Traumatic Brain Injury and Posttraumatic Stress Disorder
Traumatic Brain Injury and Posttraumatic Stress Disorder
Our returning military veterans remind us dramatically of the importance to consider traumatic brain injury (TBI) as a potential comorbid illness in cases of posttraumatic stress disorder (PTSD). The common causes of comorbid TBI and PTSD are assault and battery to the head, head trauma (personal or work-related injuries), civilian or military explosions, inflicted head trauma in children, motor vehicle accidents, and suicide attempts by jumping. Prevalence figures for comorbid TBI and PTSD historically have been lacking.
This article discusses the association between TBI and PTSD with a review of the possible mechanisms that link TBI and PTSD. Strategies for assessing and treating PTSD are also provided.
TBI and comorbid psychiatric disorders
The American Neuropsychiatric Association Committee on Research recently published a critical review of the literature and noted that psychiatric disorders frequently complicate recovery and rehabilitation from TBI.1 This study reviewed the literature from 1978 to 2006 on psychosis, depression, PTSD, mania, and aggression following nonpenetrating TBI. Studies included in that report were reviewed using the American Academy of Neurology’s criteria for classification of articles on diagnostic methods (I is the highest classification; IV, the lowest).
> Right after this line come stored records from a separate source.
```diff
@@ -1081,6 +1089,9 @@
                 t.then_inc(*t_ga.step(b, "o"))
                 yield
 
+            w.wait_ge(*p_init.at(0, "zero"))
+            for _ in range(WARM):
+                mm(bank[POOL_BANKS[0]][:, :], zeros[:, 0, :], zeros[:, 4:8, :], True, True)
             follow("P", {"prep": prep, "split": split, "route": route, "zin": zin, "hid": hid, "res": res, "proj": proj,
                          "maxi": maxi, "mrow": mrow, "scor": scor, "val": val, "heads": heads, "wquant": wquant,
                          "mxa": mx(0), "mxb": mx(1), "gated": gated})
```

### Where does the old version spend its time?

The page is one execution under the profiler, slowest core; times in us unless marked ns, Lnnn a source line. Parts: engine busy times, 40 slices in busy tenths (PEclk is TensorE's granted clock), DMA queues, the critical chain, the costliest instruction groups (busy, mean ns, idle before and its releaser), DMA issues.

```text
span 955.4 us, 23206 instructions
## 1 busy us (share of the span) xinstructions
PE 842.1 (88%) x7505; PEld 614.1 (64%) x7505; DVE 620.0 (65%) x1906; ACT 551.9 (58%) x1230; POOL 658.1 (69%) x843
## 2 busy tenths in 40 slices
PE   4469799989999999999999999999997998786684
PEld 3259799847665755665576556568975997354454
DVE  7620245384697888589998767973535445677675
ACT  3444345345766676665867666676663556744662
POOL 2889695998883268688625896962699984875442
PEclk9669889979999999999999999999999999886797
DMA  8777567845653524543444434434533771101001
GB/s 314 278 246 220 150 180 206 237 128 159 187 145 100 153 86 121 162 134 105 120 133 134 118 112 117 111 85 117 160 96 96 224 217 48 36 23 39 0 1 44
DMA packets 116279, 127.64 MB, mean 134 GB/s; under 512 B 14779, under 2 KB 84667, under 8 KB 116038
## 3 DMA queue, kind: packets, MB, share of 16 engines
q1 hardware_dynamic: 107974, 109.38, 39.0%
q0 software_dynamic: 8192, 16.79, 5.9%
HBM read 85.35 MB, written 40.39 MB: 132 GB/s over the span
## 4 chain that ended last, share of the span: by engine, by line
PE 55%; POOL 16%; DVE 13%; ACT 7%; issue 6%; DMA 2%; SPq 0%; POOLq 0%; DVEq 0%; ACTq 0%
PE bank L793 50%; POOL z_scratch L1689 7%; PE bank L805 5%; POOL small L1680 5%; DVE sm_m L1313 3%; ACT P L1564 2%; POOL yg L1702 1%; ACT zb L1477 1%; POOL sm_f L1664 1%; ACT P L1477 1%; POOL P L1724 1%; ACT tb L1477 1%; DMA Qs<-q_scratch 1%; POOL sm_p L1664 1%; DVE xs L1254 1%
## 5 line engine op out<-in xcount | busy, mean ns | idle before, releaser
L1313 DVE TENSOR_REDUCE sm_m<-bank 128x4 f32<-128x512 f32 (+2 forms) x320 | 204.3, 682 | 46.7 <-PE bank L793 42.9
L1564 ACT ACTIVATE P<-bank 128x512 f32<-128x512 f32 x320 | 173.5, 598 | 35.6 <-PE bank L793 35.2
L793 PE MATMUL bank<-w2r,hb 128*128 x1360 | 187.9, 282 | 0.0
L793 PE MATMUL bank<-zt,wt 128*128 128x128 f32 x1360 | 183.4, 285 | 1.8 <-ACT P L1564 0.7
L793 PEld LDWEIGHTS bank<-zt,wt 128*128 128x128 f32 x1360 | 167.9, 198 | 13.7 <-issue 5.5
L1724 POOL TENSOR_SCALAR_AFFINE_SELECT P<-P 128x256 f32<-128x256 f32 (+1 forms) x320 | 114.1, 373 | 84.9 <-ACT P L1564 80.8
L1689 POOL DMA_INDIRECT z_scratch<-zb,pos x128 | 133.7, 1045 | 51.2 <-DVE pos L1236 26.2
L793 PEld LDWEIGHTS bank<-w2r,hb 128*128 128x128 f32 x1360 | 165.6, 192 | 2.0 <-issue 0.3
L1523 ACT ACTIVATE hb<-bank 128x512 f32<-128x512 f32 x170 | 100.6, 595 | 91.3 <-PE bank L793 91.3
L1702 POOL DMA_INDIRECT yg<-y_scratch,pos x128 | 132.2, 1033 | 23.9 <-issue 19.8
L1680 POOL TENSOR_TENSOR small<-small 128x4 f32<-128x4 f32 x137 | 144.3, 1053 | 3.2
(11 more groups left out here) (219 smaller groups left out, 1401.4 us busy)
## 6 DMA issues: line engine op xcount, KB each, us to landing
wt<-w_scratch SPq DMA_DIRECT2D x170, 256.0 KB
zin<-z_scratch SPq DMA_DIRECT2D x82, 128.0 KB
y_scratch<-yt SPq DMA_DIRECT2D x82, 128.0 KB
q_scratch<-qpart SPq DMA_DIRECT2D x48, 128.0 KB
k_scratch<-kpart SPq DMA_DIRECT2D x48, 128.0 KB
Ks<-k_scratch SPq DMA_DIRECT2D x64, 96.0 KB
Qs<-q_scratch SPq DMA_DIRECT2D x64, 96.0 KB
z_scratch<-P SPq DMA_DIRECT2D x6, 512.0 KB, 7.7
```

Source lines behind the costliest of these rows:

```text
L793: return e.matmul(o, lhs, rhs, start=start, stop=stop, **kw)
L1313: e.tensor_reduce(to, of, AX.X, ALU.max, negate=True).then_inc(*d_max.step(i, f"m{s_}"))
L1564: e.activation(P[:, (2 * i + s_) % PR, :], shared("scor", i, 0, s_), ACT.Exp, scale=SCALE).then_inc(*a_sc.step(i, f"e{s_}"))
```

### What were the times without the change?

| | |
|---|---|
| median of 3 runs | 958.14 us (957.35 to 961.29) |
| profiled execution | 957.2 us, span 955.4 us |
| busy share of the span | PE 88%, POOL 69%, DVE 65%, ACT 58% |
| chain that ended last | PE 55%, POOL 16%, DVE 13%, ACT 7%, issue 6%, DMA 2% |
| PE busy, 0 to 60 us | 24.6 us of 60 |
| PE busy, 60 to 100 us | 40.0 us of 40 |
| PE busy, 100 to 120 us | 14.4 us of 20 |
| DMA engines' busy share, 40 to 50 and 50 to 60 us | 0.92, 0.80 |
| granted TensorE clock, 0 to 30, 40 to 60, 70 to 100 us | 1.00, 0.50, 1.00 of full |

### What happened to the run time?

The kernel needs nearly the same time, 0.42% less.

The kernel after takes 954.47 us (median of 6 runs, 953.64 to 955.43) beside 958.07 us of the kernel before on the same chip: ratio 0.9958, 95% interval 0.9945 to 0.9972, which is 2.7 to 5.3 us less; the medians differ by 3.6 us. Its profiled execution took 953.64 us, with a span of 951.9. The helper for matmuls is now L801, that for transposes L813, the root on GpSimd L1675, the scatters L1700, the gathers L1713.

Of the 66 studies reviewed, none was found to be class I or II; the majority were class IV. There are significant gaps in the literature on post-TBI psychiatric conditions with respect to nosology, epidemiology, and risk factors. Larger multicenter prospective studies using standardized diagnostic instruments are needed to further clarify these topics.1
Bombardier and colleagues2 studied the rate at which PTSD symptoms developed without other psychiatric illness during the first 6 months after TBI in a group of 124 civilians. The cumulative incidence of meeting partial DSM-IV-TR criteria for PTSD at 6 months was 11% and of meeting full criteria, 5.6%. Prevalence peaked at 1 month (10%). A large percentage of the participants (86%) had another psychiatric disorder; 29% had a history of PTSD.
A recent prevalence study from the CDC found that symptoms consistent with severe PTSD increased from 11% at 6 months to 16% at 12 months after the injury. The CDC concluded that regardless of severity, survivors with TBI are at risk for symptoms consistent with PTSD. Amnesia regarding the injury event did not protect against the development of these symptoms.3
Clearly, it is difficult to accrue large cohorts of civilians with comorbid TBI and PTSD to study prevalence of the disorders. However, findings from a comprehensive study of a large military population with comorbid TBI and PTSD were reported by Hoge and colleagues.4 In the study, 4618 soldiers in 2 brigades of the US Army were offered an anonymous neuropsychiatric questionnaire: 2714 soldiers (59%) completed the questionnaire. Of the 2525 soldiers who met inclusion criteria for the study, 124 (4.9%) reported an injury with loss of consciousness that lasted between a few seconds to 3 minutes after injury; 260 (10.3%) reported an injury with altered mental status not involving loss of consciousness; 253 soldiers said they had been dazed, confused, or saw stars after an injury. Four additional soldiers reported loss of consciousness lasting longer than 30 minutes. PTSD was strongly associated with mild TBI. Overall, 43.9% of soldiers who reported loss of consciousness following an injury met the criteria for PTSD, compared with 27.3% of those reporting altered mental status.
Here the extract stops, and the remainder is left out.